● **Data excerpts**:
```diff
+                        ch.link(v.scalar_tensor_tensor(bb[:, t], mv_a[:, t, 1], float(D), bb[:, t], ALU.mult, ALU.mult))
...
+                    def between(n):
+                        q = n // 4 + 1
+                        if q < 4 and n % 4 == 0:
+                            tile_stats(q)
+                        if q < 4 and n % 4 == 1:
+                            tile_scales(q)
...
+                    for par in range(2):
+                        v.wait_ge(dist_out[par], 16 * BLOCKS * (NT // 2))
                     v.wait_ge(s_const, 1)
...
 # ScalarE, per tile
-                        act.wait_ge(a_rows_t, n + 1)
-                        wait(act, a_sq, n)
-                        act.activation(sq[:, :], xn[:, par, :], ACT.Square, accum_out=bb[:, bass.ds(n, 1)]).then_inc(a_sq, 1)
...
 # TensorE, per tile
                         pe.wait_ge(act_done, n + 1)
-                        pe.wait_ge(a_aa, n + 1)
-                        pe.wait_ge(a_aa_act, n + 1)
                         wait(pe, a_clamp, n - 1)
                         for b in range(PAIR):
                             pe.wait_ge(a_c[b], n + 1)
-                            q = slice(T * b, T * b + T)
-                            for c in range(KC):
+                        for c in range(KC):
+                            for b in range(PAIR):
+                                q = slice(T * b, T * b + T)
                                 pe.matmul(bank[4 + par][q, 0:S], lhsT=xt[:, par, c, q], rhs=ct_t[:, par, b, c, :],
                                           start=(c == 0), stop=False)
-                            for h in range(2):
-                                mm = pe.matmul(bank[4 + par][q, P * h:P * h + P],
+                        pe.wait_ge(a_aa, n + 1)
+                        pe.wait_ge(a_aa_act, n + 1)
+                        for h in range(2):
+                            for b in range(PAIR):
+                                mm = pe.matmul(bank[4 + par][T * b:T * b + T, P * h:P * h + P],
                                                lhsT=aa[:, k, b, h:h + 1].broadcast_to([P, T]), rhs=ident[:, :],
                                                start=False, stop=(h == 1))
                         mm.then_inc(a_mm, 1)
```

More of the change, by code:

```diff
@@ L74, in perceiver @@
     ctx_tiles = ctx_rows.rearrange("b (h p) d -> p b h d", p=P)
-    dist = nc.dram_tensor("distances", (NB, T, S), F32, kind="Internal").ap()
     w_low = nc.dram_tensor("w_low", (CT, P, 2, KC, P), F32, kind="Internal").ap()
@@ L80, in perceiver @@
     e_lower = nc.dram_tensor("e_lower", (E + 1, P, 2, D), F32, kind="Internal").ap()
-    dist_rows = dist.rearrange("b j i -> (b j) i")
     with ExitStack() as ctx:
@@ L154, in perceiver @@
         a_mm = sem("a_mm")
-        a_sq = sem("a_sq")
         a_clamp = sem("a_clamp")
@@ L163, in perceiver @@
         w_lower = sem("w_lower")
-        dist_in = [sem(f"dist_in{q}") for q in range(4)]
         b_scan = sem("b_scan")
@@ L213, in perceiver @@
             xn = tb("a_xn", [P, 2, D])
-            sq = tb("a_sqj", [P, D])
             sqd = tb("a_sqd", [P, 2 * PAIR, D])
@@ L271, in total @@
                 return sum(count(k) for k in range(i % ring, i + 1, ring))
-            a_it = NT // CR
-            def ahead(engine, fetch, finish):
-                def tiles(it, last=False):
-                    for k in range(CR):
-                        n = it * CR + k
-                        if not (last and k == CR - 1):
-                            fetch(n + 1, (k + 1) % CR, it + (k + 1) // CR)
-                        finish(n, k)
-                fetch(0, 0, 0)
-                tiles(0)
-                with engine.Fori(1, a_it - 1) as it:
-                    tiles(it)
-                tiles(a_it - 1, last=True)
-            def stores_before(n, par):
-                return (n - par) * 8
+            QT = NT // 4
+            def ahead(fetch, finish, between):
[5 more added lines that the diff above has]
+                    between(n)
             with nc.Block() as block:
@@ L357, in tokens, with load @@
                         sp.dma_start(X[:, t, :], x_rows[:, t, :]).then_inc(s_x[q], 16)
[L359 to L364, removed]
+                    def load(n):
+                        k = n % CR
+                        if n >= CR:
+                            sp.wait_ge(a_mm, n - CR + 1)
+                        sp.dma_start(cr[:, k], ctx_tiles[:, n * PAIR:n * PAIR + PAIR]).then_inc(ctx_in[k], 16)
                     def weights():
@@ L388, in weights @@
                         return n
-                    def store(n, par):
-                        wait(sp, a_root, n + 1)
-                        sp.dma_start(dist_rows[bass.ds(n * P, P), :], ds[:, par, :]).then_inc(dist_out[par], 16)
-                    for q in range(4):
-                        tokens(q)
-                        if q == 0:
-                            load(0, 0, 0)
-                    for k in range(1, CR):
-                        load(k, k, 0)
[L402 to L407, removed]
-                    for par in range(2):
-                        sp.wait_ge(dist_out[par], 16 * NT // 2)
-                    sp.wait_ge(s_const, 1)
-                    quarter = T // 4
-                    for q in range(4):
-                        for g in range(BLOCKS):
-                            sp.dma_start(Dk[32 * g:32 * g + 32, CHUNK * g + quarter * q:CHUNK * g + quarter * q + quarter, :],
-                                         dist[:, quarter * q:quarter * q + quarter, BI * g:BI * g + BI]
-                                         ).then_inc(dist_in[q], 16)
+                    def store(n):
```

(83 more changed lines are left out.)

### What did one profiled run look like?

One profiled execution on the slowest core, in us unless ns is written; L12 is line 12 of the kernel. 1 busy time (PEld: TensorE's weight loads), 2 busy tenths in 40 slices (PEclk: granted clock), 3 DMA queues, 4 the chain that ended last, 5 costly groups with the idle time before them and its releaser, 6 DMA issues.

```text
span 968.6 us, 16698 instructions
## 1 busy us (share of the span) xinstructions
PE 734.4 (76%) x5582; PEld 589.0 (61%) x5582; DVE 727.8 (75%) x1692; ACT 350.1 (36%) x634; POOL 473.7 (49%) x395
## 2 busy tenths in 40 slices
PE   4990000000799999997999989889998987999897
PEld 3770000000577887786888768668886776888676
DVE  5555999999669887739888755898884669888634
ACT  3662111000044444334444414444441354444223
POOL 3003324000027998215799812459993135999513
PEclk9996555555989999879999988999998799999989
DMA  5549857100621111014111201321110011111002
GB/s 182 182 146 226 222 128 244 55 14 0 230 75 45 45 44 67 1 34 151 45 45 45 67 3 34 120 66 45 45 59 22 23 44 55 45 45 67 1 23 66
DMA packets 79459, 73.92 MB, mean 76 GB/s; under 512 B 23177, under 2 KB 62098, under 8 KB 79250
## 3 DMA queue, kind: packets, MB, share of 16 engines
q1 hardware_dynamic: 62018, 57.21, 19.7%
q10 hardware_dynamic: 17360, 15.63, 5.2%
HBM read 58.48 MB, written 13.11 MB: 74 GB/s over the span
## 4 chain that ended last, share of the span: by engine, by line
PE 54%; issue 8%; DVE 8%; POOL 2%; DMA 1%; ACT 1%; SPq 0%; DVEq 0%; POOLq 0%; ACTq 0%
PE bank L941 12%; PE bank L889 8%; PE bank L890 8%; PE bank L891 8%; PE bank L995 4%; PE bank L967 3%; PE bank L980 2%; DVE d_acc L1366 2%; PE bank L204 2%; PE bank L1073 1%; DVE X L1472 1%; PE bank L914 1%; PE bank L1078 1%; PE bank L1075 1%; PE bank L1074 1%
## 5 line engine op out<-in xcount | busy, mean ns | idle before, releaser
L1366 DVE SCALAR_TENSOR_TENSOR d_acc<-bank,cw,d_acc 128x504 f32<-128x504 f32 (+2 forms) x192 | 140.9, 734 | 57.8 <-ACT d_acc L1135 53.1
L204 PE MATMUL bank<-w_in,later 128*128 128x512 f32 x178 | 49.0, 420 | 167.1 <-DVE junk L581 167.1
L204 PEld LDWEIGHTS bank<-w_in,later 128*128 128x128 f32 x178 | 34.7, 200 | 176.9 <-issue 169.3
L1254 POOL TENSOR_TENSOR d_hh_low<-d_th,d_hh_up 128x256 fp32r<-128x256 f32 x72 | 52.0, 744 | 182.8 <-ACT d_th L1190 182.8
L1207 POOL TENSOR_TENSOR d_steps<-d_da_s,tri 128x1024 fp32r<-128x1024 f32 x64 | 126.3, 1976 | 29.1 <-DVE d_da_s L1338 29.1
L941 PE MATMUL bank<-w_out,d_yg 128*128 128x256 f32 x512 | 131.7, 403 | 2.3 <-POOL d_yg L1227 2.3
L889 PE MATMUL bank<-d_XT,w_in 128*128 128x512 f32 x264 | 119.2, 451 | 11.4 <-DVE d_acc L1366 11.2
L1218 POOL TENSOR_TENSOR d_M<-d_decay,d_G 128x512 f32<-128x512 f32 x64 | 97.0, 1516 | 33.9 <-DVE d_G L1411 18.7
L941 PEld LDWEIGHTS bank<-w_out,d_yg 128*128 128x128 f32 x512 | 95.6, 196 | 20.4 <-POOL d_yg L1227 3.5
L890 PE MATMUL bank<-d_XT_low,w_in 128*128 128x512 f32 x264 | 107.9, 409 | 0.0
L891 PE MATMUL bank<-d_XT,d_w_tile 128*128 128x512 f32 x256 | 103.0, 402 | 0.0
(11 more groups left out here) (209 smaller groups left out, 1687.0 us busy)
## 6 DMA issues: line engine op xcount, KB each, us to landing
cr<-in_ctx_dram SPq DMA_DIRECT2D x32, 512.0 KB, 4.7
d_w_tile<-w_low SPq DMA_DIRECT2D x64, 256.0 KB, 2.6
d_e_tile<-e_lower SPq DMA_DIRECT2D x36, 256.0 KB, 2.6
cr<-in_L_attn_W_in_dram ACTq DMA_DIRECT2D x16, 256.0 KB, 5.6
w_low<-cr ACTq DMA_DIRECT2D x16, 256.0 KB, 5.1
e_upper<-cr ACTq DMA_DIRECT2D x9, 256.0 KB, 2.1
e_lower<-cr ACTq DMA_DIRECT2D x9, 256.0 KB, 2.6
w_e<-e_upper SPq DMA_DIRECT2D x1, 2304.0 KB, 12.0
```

● **About this task**: If a line in the data holds the string "lines", copy that line.

● **Your solution**:
[5 more added lines that the diff above has]
(83 more changed lines are left out.)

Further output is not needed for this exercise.